**Goal of the exercise**
The answer must be one number: the count of lines in the data below that include "widen".

**Data excerpts**
╭──

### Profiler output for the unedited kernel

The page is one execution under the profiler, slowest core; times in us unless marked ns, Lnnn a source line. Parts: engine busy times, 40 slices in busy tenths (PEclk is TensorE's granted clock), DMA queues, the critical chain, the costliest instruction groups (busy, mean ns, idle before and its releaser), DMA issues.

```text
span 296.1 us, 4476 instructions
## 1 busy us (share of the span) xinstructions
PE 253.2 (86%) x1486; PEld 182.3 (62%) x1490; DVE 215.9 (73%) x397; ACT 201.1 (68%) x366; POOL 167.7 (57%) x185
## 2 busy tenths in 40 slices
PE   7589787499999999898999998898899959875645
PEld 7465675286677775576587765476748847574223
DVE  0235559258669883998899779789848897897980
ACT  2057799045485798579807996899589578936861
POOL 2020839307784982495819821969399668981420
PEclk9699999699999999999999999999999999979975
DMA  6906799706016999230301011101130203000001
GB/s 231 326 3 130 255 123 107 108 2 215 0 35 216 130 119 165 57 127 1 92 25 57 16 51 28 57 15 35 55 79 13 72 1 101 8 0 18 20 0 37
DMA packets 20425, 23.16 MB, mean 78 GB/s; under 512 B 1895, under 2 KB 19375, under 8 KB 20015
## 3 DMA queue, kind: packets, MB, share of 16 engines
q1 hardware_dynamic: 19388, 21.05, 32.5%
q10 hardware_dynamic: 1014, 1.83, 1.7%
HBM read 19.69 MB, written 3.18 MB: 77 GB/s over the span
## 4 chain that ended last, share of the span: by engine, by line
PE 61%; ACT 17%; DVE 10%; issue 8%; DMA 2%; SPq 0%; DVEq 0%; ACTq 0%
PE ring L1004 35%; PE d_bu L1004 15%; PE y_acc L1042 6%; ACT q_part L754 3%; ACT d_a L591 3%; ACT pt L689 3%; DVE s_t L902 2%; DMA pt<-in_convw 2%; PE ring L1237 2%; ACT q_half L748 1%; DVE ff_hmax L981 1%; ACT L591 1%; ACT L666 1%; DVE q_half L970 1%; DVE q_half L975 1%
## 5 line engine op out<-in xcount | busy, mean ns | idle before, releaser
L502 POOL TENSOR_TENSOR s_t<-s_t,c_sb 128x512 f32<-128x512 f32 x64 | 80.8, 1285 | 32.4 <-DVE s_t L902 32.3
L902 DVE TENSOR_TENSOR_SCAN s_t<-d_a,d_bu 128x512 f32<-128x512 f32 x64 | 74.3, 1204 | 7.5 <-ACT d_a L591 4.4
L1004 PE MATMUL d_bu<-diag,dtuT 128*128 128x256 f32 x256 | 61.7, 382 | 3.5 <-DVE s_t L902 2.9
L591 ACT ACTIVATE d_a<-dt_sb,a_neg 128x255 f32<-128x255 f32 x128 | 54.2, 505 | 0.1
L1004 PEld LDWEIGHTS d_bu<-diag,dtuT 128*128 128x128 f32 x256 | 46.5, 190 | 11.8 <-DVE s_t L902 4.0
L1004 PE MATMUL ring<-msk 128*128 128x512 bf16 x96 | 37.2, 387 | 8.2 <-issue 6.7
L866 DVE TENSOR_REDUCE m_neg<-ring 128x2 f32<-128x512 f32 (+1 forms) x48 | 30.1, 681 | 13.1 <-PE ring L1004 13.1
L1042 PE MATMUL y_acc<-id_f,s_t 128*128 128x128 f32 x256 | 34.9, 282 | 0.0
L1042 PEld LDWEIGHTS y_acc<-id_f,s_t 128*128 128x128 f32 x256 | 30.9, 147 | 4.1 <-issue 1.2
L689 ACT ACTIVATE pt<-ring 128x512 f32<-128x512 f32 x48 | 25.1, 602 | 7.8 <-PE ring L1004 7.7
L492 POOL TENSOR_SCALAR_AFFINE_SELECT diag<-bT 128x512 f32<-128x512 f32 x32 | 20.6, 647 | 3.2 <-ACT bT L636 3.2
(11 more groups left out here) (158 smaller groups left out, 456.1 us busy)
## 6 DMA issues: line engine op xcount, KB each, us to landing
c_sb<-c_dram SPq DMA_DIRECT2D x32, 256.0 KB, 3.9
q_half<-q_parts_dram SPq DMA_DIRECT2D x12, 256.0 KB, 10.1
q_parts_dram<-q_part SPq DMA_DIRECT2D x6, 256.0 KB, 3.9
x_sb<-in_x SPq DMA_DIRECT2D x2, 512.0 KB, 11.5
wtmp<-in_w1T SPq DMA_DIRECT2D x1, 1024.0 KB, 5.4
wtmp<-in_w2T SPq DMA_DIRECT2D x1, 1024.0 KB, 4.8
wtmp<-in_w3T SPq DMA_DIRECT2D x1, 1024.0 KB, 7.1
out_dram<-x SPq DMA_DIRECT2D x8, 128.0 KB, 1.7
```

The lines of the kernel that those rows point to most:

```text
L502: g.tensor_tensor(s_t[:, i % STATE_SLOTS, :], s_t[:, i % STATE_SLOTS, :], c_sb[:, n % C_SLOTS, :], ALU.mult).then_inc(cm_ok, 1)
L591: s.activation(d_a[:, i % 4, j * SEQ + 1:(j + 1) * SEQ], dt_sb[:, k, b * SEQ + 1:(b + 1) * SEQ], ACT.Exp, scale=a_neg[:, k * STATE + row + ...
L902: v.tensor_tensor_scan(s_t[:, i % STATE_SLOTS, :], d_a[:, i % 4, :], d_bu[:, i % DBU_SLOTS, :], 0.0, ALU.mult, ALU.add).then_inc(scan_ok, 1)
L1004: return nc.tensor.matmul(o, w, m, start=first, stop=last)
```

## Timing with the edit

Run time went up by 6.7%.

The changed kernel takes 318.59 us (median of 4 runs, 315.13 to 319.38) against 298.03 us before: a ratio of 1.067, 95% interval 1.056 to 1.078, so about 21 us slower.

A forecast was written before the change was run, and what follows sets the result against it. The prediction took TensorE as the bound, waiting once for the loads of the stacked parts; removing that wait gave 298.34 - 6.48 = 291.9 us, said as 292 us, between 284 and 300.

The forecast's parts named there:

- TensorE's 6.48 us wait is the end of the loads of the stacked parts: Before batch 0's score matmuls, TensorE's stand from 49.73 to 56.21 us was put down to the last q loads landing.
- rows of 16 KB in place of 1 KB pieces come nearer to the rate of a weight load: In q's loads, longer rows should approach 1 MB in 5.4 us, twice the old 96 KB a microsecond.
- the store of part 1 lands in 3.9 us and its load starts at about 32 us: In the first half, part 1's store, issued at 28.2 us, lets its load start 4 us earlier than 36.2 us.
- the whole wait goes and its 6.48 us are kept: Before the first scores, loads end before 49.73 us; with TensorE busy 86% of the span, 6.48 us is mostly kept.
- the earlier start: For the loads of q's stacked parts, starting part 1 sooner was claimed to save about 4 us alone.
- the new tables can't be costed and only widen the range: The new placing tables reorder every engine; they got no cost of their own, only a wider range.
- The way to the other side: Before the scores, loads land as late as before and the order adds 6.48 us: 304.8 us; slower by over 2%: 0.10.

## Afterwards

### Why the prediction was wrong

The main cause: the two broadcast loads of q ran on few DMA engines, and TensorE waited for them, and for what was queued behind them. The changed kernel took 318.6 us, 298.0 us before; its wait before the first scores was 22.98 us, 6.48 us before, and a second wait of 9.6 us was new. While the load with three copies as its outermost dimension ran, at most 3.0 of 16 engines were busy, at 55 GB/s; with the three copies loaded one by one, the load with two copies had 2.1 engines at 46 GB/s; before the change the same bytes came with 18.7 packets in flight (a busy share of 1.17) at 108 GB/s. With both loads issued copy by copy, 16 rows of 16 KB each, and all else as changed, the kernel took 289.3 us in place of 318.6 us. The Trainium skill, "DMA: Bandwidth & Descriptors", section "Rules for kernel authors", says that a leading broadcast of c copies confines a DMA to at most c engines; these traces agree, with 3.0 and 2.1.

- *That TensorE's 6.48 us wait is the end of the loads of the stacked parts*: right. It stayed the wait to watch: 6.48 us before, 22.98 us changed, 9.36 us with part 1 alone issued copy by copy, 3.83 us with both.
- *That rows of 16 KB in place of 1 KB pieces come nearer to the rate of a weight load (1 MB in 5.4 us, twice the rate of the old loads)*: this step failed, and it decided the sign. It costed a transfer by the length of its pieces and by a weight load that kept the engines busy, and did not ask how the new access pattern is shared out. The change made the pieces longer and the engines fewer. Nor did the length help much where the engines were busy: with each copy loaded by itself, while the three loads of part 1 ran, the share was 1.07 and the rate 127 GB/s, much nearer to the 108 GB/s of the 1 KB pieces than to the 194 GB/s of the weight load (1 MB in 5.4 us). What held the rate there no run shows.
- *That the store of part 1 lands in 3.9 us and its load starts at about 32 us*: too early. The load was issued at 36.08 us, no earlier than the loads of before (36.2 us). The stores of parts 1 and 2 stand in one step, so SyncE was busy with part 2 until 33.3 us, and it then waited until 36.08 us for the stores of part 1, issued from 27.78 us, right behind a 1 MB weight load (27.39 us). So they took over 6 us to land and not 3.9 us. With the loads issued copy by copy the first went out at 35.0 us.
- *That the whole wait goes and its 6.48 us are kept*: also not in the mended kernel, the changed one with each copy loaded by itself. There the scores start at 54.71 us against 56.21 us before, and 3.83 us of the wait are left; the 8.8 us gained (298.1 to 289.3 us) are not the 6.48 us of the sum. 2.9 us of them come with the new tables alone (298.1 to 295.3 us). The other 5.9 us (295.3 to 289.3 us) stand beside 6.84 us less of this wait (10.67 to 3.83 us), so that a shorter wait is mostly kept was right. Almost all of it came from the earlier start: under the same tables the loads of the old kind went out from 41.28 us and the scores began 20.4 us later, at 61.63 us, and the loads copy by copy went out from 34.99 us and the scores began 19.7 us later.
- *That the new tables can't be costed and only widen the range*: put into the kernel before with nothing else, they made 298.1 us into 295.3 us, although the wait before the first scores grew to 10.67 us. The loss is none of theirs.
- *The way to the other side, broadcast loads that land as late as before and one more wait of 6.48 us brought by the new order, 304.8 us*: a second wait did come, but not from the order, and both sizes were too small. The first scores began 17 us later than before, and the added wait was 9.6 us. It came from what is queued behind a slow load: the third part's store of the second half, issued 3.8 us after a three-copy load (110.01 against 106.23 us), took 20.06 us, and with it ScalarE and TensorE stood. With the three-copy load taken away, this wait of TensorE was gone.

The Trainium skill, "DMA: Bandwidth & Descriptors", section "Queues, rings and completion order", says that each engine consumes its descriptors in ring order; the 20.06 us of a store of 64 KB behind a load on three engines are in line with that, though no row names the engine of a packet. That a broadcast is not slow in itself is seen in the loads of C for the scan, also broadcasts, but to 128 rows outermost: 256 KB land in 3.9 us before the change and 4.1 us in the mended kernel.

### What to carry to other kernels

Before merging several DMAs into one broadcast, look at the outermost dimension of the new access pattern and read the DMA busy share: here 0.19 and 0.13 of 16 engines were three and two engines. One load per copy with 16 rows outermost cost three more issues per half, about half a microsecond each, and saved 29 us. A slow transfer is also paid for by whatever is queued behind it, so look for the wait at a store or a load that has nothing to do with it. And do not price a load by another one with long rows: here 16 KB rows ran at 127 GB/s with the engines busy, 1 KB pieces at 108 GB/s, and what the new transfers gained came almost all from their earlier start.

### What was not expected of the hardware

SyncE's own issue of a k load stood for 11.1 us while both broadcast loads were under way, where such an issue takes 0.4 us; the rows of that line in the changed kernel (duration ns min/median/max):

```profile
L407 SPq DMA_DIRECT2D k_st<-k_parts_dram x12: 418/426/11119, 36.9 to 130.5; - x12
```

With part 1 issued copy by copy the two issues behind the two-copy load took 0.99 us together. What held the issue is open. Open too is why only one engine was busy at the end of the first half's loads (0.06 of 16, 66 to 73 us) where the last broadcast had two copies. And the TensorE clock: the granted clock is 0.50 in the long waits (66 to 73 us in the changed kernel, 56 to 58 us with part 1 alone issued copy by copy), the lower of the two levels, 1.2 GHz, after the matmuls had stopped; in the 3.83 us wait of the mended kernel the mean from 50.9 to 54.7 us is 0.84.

╰──

**Solved exercise**
2